As the answer, set down the lines below from the one containing "1:2], ALU.mult) \" through the one containing "act.dma_start(wmod_sb, wmod).then_inc(wmod_in, 16)", exactly and inclusively, and no others.

** Opening Task input block **

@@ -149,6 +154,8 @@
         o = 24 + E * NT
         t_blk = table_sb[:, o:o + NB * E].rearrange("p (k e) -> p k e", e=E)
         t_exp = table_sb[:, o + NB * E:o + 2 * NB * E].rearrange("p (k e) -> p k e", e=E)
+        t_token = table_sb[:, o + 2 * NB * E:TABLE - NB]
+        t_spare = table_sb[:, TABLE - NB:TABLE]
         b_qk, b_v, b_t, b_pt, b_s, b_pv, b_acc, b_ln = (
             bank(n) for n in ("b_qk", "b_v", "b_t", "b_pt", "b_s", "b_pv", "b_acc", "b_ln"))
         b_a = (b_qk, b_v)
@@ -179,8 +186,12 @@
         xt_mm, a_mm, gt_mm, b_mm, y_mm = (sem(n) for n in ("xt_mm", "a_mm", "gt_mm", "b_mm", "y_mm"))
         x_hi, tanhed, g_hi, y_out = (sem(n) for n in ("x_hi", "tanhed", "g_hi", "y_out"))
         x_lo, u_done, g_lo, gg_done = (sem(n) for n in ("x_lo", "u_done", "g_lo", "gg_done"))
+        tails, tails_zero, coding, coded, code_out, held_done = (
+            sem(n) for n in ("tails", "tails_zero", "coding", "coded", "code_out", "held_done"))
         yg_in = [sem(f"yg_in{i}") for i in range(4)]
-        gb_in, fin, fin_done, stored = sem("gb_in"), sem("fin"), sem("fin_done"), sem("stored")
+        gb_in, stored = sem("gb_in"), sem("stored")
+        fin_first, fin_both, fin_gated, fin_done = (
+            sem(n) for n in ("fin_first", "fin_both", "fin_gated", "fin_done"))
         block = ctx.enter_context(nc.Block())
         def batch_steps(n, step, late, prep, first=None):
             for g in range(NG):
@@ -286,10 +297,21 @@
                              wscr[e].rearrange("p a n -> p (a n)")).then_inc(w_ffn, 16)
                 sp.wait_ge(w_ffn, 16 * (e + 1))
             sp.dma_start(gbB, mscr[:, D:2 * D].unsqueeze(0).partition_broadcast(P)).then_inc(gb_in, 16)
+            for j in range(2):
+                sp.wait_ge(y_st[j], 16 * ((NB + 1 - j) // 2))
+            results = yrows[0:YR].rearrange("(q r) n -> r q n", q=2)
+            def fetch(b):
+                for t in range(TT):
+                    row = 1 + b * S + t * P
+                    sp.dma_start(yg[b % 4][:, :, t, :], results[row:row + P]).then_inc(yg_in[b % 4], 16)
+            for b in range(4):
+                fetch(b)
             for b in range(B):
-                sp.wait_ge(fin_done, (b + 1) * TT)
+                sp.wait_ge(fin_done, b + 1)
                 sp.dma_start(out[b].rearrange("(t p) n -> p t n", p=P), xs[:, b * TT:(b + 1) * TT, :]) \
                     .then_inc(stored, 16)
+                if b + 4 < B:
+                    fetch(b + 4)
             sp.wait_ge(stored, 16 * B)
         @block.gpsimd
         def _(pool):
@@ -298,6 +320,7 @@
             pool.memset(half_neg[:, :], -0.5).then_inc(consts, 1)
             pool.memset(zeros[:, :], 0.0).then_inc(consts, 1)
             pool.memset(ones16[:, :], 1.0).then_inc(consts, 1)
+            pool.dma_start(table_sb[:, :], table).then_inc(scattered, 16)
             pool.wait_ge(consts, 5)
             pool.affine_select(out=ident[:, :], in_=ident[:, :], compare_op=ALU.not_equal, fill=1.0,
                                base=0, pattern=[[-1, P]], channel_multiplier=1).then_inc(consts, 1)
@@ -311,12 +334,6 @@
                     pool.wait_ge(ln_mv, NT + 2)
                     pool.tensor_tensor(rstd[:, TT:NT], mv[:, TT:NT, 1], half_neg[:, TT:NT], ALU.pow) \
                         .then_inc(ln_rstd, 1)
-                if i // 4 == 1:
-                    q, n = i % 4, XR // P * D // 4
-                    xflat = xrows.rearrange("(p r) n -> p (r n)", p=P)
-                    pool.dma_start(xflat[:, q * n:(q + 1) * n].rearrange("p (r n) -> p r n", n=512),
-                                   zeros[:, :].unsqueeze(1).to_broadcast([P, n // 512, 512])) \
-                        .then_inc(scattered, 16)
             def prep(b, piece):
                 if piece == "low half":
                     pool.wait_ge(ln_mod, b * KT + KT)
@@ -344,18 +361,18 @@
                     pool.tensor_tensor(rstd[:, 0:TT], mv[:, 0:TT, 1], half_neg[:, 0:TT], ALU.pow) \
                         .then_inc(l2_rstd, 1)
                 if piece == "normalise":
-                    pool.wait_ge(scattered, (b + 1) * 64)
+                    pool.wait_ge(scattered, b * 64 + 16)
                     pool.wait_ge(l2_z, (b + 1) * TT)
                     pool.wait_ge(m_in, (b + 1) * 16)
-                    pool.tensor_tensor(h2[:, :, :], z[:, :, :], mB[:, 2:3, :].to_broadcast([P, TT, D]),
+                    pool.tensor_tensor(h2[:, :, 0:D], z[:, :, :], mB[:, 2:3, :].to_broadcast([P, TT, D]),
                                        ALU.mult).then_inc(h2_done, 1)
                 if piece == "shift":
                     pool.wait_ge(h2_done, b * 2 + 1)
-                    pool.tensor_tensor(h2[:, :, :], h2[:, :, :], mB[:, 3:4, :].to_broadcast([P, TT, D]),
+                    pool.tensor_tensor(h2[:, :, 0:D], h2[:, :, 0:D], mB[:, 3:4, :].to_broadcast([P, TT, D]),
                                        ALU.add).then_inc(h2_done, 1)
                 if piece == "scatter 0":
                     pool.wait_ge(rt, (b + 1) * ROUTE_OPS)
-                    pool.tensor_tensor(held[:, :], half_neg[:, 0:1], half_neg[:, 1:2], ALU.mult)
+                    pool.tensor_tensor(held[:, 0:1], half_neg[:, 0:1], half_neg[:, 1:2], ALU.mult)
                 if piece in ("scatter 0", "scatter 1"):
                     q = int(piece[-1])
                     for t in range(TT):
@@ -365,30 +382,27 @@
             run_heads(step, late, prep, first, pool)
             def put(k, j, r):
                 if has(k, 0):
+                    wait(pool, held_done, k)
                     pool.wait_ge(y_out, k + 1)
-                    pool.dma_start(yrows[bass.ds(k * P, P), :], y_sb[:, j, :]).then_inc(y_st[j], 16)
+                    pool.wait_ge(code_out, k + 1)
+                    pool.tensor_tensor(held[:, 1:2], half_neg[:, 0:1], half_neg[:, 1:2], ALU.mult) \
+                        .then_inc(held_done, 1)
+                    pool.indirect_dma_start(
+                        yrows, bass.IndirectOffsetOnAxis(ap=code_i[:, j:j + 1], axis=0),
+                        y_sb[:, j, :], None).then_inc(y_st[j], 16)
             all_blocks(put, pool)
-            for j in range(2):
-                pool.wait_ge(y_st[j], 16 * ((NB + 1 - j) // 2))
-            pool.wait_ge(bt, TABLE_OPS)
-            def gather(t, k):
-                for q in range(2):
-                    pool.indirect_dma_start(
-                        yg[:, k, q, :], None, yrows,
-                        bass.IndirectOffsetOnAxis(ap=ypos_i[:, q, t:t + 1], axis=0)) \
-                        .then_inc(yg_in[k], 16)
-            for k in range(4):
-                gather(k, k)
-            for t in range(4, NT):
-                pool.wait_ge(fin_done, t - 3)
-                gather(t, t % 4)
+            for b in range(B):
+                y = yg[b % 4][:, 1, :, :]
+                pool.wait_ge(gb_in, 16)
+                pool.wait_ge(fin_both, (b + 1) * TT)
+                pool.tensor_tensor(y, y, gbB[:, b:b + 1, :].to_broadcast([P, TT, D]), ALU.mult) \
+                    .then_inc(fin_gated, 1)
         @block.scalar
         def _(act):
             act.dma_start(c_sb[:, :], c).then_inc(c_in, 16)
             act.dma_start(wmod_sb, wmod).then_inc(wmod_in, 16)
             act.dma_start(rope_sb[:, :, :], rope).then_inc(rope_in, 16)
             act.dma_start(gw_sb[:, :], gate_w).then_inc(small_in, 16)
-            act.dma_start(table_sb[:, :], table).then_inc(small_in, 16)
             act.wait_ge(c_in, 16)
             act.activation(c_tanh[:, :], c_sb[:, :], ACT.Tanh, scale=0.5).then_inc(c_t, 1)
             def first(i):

** Closing Task input block **

Result for this exercise:
+                    pool.tensor_tensor(held[:, 1:2], half_neg[:, 0:1], half_neg[:, 1:2], ALU.mult) \
+                        .then_inc(held_done, 1)
+                    pool.indirect_dma_start(
+                        yrows, bass.IndirectOffsetOnAxis(ap=code_i[:, j:j + 1], axis=0),
+                        y_sb[:, j, :], None).then_inc(y_st[j], 16)
             all_blocks(put, pool)
-            for j in range(2):
-                pool.wait_ge(y_st[j], 16 * ((NB + 1 - j) // 2))
-            pool.wait_ge(bt, TABLE_OPS)
-            def gather(t, k):
-                for q in range(2):
-                    pool.indirect_dma_start(
-                        yg[:, k, q, :], None, yrows,
-                        bass.IndirectOffsetOnAxis(ap=ypos_i[:, q, t:t + 1], axis=0)) \
-                        .then_inc(yg_in[k], 16)
-            for k in range(4):
-                gather(k, k)
-            for t in range(4, NT):
-                pool.wait_ge(fin_done, t - 3)
-                gather(t, t % 4)
+            for b in range(B):
+                y = yg[b % 4][:, 1, :, :]
+                pool.wait_ge(gb_in, 16)
+                pool.wait_ge(fin_both, (b + 1) * TT)
+                pool.tensor_tensor(y, y, gbB[:, b:b + 1, :].to_broadcast([P, TT, D]), ALU.mult) \
+                    .then_inc(fin_gated, 1)
         @block.scalar
         def _(act):
             act.dma_start(c_sb[:, :], c).then_inc(c_in, 16)
             act.dma_start(wmod_sb, wmod).then_inc(wmod_in, 16)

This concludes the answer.